* Task description *
Which of the lines below include the word "reference"? Pull each one out.

(Records from a data collection)
..............................
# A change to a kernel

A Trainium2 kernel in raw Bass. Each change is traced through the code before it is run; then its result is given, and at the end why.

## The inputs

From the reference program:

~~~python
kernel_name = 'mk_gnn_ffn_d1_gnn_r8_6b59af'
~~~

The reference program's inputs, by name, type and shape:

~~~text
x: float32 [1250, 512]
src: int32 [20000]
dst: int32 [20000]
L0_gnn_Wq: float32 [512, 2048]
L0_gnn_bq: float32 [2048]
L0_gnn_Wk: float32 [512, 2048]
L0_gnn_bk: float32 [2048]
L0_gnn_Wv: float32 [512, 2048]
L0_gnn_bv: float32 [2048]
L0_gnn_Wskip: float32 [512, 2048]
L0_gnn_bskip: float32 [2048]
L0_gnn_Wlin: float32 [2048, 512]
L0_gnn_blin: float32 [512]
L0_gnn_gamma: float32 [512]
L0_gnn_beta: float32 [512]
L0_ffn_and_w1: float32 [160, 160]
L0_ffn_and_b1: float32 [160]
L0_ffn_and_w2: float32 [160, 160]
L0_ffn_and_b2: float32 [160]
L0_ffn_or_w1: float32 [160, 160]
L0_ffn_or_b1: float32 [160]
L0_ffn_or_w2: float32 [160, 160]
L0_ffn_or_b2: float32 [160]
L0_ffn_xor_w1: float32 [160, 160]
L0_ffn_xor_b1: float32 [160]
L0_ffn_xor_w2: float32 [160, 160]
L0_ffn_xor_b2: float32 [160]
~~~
..............................
* Output for this exercise *
From the reference program:
The reference program's inputs, by name, type and shape:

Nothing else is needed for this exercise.